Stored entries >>
══════════
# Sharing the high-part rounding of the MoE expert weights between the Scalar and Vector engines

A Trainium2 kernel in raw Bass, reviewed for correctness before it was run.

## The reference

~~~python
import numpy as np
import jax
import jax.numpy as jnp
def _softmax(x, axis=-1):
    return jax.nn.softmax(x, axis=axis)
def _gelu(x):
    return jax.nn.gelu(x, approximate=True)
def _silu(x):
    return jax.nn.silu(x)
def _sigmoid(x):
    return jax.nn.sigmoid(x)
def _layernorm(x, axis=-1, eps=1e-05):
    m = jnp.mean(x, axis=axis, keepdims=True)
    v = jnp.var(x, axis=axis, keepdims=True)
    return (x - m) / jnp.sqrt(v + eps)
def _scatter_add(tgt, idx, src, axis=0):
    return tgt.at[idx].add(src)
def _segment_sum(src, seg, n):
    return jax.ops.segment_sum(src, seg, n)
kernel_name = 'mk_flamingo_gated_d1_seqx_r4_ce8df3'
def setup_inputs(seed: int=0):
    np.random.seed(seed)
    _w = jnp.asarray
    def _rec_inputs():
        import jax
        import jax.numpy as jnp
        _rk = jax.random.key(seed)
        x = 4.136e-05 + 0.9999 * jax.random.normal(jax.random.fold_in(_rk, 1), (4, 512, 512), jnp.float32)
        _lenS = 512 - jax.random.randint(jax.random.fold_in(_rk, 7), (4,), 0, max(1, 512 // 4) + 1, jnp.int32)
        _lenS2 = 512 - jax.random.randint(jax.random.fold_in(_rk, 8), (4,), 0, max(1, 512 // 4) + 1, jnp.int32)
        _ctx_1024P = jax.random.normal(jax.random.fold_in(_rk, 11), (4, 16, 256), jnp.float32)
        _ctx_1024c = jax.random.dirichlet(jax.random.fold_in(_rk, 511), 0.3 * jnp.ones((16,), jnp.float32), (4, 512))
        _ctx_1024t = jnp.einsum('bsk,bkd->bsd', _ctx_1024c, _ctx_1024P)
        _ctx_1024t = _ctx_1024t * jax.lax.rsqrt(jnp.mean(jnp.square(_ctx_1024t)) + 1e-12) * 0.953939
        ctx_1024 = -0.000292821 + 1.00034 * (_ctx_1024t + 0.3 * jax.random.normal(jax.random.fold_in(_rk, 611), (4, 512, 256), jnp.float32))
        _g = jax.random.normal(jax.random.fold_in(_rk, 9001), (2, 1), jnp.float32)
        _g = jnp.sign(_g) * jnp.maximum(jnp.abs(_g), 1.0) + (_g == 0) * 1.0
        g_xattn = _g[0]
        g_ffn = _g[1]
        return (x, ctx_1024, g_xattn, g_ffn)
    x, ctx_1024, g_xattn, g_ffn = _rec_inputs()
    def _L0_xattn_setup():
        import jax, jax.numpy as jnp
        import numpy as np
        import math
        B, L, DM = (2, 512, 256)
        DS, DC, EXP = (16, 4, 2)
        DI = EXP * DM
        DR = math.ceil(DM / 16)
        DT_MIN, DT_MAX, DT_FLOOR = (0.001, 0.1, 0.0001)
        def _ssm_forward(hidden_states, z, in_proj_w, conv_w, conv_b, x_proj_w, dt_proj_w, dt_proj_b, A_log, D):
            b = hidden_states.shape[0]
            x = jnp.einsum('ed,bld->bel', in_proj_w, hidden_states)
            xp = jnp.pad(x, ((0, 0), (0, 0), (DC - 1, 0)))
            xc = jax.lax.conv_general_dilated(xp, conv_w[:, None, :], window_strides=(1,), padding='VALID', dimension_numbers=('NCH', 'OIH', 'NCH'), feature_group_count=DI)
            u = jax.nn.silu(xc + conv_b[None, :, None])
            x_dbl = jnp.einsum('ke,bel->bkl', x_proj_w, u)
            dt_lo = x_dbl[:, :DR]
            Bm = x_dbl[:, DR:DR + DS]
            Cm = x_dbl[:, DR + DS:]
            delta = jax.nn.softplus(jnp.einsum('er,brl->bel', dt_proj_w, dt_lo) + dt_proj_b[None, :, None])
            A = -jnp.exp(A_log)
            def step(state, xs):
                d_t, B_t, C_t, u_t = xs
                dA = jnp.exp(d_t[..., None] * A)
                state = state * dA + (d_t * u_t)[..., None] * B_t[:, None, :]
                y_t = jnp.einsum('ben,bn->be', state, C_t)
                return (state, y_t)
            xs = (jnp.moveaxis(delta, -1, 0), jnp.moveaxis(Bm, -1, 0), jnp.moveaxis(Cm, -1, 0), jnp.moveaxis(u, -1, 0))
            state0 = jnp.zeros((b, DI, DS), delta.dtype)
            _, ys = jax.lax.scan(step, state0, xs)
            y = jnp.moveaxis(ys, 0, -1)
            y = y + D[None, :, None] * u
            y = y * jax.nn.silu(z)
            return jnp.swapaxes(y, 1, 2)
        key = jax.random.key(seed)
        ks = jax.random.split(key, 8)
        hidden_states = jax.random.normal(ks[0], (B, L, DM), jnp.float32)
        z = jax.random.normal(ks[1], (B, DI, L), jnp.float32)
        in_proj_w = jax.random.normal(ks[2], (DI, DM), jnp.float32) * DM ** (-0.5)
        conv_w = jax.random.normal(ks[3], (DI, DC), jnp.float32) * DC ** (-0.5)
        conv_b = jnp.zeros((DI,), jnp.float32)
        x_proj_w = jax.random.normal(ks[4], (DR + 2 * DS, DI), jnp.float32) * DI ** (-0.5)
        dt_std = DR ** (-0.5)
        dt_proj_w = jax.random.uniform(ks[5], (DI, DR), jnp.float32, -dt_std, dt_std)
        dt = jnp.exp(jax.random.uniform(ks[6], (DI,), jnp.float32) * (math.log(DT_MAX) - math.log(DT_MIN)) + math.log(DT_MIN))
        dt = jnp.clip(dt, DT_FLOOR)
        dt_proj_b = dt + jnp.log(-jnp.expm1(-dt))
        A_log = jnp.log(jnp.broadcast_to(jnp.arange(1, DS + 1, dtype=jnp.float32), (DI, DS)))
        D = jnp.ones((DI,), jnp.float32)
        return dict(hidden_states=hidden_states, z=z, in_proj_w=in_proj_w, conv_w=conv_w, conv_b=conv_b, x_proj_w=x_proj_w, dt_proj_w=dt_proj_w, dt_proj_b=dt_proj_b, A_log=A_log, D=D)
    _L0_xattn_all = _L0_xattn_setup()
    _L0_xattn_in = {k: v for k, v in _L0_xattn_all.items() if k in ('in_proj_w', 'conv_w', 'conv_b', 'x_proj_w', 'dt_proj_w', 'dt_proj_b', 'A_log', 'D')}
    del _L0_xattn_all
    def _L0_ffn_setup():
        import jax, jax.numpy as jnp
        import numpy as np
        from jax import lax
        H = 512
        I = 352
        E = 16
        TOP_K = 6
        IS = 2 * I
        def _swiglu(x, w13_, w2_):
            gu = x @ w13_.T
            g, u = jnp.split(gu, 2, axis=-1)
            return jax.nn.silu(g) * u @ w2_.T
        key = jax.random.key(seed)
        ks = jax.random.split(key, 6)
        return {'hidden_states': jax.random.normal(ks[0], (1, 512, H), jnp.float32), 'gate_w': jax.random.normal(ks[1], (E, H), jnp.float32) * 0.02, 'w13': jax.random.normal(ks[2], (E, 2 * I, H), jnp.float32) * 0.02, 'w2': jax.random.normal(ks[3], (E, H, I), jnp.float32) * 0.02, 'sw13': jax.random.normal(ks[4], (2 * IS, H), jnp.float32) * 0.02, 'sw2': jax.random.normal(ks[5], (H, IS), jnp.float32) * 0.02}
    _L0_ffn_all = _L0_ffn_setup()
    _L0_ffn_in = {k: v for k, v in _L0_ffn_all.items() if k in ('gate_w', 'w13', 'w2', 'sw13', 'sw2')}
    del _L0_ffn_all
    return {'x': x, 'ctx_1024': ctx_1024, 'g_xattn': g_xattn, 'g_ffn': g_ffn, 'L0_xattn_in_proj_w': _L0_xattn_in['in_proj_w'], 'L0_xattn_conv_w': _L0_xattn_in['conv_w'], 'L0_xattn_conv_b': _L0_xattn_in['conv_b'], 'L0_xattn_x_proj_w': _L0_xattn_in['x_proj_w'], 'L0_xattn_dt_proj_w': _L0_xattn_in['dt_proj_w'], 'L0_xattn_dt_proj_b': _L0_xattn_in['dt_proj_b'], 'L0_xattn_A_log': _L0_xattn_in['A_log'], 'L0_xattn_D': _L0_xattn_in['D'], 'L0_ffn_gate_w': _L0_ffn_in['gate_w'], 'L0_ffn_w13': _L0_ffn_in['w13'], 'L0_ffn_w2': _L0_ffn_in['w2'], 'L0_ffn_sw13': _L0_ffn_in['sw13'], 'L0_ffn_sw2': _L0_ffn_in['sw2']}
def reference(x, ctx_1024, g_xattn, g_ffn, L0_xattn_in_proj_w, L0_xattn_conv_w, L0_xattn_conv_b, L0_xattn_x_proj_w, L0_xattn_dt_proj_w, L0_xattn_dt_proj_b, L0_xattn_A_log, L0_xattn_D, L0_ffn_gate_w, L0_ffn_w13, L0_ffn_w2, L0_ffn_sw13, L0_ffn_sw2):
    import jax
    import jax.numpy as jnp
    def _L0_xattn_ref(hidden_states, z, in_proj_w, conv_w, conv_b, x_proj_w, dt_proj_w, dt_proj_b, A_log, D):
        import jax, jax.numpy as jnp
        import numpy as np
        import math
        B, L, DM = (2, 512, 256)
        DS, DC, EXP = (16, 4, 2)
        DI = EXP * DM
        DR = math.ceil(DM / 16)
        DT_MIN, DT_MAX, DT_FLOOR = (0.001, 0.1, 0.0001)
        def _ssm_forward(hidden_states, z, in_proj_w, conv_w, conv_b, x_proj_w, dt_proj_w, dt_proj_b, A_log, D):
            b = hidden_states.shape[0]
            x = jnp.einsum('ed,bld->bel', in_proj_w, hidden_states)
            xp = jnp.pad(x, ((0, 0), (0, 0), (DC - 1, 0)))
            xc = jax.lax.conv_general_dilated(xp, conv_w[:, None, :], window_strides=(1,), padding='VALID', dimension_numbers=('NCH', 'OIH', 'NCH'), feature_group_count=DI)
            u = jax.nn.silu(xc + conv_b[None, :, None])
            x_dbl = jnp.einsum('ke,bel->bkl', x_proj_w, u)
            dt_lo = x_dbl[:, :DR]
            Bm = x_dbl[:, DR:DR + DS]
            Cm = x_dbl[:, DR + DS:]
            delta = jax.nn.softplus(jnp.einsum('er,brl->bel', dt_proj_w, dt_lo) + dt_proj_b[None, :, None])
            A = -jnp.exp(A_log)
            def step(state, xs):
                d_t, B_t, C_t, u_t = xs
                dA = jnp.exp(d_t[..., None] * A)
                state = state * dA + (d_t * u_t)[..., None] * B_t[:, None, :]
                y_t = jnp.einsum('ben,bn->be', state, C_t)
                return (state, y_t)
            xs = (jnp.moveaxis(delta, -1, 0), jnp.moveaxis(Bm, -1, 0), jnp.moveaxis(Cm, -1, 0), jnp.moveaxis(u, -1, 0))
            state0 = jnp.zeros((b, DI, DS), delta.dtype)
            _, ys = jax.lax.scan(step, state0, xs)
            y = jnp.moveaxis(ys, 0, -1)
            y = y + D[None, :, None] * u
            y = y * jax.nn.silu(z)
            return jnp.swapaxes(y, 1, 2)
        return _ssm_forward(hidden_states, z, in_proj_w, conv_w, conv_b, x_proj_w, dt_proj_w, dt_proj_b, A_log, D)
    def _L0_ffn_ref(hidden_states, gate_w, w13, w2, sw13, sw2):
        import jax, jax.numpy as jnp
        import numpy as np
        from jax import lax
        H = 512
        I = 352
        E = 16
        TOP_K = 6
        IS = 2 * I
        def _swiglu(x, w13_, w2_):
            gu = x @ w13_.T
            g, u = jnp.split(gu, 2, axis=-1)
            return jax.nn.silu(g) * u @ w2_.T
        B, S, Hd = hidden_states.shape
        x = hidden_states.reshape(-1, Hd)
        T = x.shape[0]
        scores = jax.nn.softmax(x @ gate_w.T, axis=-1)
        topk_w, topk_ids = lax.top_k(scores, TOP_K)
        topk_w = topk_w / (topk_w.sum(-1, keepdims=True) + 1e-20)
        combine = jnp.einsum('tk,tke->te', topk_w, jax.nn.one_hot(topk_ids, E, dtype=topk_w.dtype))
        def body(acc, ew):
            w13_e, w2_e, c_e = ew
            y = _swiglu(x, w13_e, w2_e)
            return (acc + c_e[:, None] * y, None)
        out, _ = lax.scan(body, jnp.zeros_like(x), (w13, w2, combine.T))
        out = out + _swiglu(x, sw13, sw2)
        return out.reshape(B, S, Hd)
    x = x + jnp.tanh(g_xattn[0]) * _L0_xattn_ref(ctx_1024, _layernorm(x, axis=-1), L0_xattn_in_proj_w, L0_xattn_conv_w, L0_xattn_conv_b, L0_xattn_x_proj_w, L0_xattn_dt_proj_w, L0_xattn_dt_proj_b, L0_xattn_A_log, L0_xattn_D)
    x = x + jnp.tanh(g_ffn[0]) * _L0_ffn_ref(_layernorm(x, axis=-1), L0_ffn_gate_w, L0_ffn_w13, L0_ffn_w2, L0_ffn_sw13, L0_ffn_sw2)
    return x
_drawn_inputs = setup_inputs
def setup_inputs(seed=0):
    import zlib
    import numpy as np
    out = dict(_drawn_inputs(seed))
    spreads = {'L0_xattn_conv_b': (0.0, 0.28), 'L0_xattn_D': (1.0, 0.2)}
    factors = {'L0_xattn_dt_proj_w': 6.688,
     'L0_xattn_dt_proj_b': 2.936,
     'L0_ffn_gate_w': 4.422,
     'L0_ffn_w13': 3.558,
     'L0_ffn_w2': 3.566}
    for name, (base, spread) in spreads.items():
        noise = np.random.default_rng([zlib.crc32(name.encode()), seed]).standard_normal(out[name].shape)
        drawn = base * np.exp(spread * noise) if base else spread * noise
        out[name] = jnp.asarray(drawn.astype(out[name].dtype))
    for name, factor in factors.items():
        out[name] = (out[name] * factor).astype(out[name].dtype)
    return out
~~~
══════════
Try it >> Starting at the line above that contains "ks = jax.random.split(key, 8)", repeat each line exactly up to and including the line that contains "dt_proj_b = dt", and stop there.

Task solution >>
        ks = jax.random.split(key, 8)
        hidden_states = jax.random.normal(ks[0], (B, L, DM), jnp.float32)
        z = jax.random.normal(ks[1], (B, DI, L), jnp.float32)
        in_proj_w = jax.random.normal(ks[2], (DI, DM), jnp.float32) * DM ** (-0.5)
        conv_w = jax.random.normal(ks[3], (DI, DC), jnp.float32) * DC ** (-0.5)
        conv_b = jnp.zeros((DI,), jnp.float32)
        x_proj_w = jax.random.normal(ks[4], (DR + 2 * DS, DI), jnp.float32) * DI ** (-0.5)
        dt_std = DR ** (-0.5)
        dt_proj_w = jax.random.uniform(ks[5], (DI, DR), jnp.float32, -dt_std, dt_std)
        dt = jnp.exp(jax.random.uniform(ks[6], (DI,), jnp.float32) * (math.log(DT_MAX) - math.log(DT_MIN)) + math.log(DT_MIN))
        dt = jnp.clip(dt, DT_FLOOR)
        dt_proj_b = dt + jnp.log(-jnp.expm1(-dt))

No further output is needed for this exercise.